Walker Walker - 28 days ago 7
R Question

pivottabler Counting Small Ns and Row Percentages (R)

I was having difficulty with the pivottabler package and was wondering if you could assist.

library(pivottabler)

# perform the aggregation in R code explicitly
trains <- bhmtrains %>%
group_by(TrainCategory, TOC) %>%
summarise(NumberOfTrains=n()) %>%
ungroup()

# display this pre-calculated data
pt <- PivotTable$new()
pt$addData(trains)
pt$addColumnDataGroups("TrainCategory")
pt$addRowDataGroups("TOC")
pt$defineCalculation(calculationName="TotalTrains", # << *** CODE CHANGE (AND BELOW) *** <<
type="value", valueName="NumberOfTrains",
summariseExpression="sum(NumberOfTrains)")
pt$renderPivot()


This produces a great pivot-like table that looks like this

enter image description here

Does anyone know how I can add a percent of row column like this?
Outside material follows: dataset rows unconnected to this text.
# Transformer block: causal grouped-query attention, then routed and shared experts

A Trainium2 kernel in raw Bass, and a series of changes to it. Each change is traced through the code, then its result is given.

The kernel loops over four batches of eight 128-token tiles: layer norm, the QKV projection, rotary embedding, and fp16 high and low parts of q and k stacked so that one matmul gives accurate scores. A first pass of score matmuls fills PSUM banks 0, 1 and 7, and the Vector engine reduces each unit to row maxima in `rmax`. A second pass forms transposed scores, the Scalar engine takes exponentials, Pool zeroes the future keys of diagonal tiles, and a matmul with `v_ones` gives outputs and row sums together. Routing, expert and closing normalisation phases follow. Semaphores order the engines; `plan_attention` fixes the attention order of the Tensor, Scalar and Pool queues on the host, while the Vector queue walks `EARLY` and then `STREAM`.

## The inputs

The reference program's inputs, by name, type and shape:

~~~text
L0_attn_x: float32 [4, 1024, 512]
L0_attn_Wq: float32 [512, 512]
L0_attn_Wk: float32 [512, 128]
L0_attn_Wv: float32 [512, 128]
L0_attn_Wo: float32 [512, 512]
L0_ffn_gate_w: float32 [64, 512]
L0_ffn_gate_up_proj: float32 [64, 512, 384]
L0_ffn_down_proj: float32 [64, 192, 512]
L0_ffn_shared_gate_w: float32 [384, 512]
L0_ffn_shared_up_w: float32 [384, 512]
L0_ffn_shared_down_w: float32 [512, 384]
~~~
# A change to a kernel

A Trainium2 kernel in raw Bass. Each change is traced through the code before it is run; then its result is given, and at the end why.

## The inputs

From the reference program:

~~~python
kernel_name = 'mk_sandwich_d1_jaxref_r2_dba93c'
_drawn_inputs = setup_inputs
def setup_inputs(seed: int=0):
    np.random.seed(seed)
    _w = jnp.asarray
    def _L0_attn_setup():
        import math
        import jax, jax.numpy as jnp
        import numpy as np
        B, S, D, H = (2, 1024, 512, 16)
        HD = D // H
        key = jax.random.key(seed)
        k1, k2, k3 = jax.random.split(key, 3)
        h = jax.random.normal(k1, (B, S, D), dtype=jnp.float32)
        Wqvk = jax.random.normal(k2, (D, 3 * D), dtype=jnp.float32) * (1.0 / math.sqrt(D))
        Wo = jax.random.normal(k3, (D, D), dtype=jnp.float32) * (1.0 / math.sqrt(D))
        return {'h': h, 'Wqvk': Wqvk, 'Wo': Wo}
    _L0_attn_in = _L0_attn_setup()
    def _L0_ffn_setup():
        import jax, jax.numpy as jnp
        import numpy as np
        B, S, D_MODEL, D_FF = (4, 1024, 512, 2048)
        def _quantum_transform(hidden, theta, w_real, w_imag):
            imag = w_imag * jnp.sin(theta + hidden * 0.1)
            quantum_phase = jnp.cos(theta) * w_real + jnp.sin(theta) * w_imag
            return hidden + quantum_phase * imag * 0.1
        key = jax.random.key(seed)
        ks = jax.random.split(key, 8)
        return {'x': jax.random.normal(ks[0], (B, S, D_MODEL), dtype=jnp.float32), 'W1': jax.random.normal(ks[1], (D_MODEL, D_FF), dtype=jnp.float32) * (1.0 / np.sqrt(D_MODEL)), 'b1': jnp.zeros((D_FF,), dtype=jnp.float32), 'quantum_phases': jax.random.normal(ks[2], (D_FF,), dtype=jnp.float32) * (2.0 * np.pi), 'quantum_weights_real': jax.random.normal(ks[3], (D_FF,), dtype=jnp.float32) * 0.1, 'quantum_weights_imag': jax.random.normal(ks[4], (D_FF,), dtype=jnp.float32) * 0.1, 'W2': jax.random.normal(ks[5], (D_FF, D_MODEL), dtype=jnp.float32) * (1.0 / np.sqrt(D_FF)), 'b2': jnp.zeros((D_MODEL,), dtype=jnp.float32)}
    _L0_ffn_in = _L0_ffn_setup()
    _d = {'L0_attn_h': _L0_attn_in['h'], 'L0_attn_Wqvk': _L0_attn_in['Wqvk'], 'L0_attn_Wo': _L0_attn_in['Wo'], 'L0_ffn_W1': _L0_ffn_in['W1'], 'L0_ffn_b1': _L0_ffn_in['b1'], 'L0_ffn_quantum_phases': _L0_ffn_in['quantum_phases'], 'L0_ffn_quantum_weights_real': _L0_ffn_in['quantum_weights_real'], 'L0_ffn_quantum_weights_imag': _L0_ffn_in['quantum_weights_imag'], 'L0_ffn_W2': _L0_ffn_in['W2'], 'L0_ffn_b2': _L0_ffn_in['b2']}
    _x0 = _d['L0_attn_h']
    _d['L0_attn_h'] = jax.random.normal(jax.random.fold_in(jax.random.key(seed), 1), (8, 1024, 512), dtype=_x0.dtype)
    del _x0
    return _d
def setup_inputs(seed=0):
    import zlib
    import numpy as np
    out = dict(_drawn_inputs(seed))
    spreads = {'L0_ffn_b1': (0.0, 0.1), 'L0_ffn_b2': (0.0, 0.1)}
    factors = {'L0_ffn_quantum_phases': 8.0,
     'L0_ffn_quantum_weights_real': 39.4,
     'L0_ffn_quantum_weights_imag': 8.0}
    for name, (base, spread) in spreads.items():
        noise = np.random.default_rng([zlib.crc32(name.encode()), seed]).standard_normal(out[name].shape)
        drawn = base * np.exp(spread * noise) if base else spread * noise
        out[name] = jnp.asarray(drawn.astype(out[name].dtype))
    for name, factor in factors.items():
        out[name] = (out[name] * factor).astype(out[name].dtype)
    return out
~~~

enter image description here

I added columns to my dataset for total by TOC and Total by TOC & TrainCategory. I tried to get a percentage calculated from that but

#total calculations
bhmtrains <- bhmtrains %>%
+ group_by(TOC) %>%
+ mutate(TOCCount = n())

bhmtrains <- bhmtrains %>%
+ group_by(TrainCategory) %>%
+ mutate(TrainCategoryCCount = n())

pt <- PivotTable$new()
pt$addData(trains)
pt$addColumnDataGroups("TrainCategory")
pt$addRowDataGroups("TOC")
pt$defineCalculation(calculationName="TotalTrains", # << *** CODE CHANGE (AND BELOW) *** <<
type="value", valueName="NumberOfTrains",
summariseExpression="sum(NumberOfTrains)")
##my attempt to calculate row percentage
pt$defineCalculation(calculationName="Percent", caption="%",
type="calculation", basedOn=c("TOCCount", "TrainCategoryCCount"),
format="%.1f %%",
calculationExpression="values$TOCCount/values$TrainCategoryCCount*100")
pt$renderPivot()


And I received this error:

rror in if (calc$type == "value") { : argument is of length zero


Can anyone assist?

Answer Source

I am the package author.

The row percentage is slightly more complex since in a given % cell in the body of the pivot table, you need both the number of trains of that category (Express/Ordinary) and the number of all categories. There are a couple of enhancements on the backlog that will help with this. But, in the meantime, the following will work (explanation after the code):

getPercentageOfAllCategories <- function(pivotCalculator, netFilters, format, baseValues, cell) {
  trains <- pivotCalculator$getDataFrame("bhmtrains")
  netFilters$setFilterValues(variableName="TrainCategory", type="ALL", values=NULL, action="replace") 
  filteredTrains <- pivotCalculator$getFilteredDataFrame(trains, netFilters)
  totalTrainsAllCategories <- nrow(filteredTrains)
  percentageOfAllCategories <- baseValues$N / totalTrainsAllCategories * 100
  value <- list()
  value$rawValue <- percentageOfAllCategories
  value$formattedValue <- pivotCalculator$formatValue(percentageOfAllCategories, format=format)
  return(value)
}

library(pivottabler)
pt <- PivotTable$new()
pt$addData(bhmtrains) 
pt$addColumnDataGroups("TrainCategory")
pt$addRowDataGroups("TOC")
pt$defineCalculation(calculationName="N", summariseExpression="n()")
pt$defineCalculation(calculationName="Percentage", caption="%", format="%.1f %%", basedOn="N",
  type="function", calculationFunction=getPercentageOfAllCategories)
pt$renderPivot()

Result:

results

This works by defining a custom calculation function that is invoked once per % cell in the pivot table. The custom calculation function gets the filters for a given cell (i.e. which TOC and TrainCategory), then overrides the category filter to clear the TrainCategory criteria. The filters are then applied to the data frame, the resulting number of rows counted and the percentage calculated. There is a little bit more information on custom calculation functions in the calculations vignette.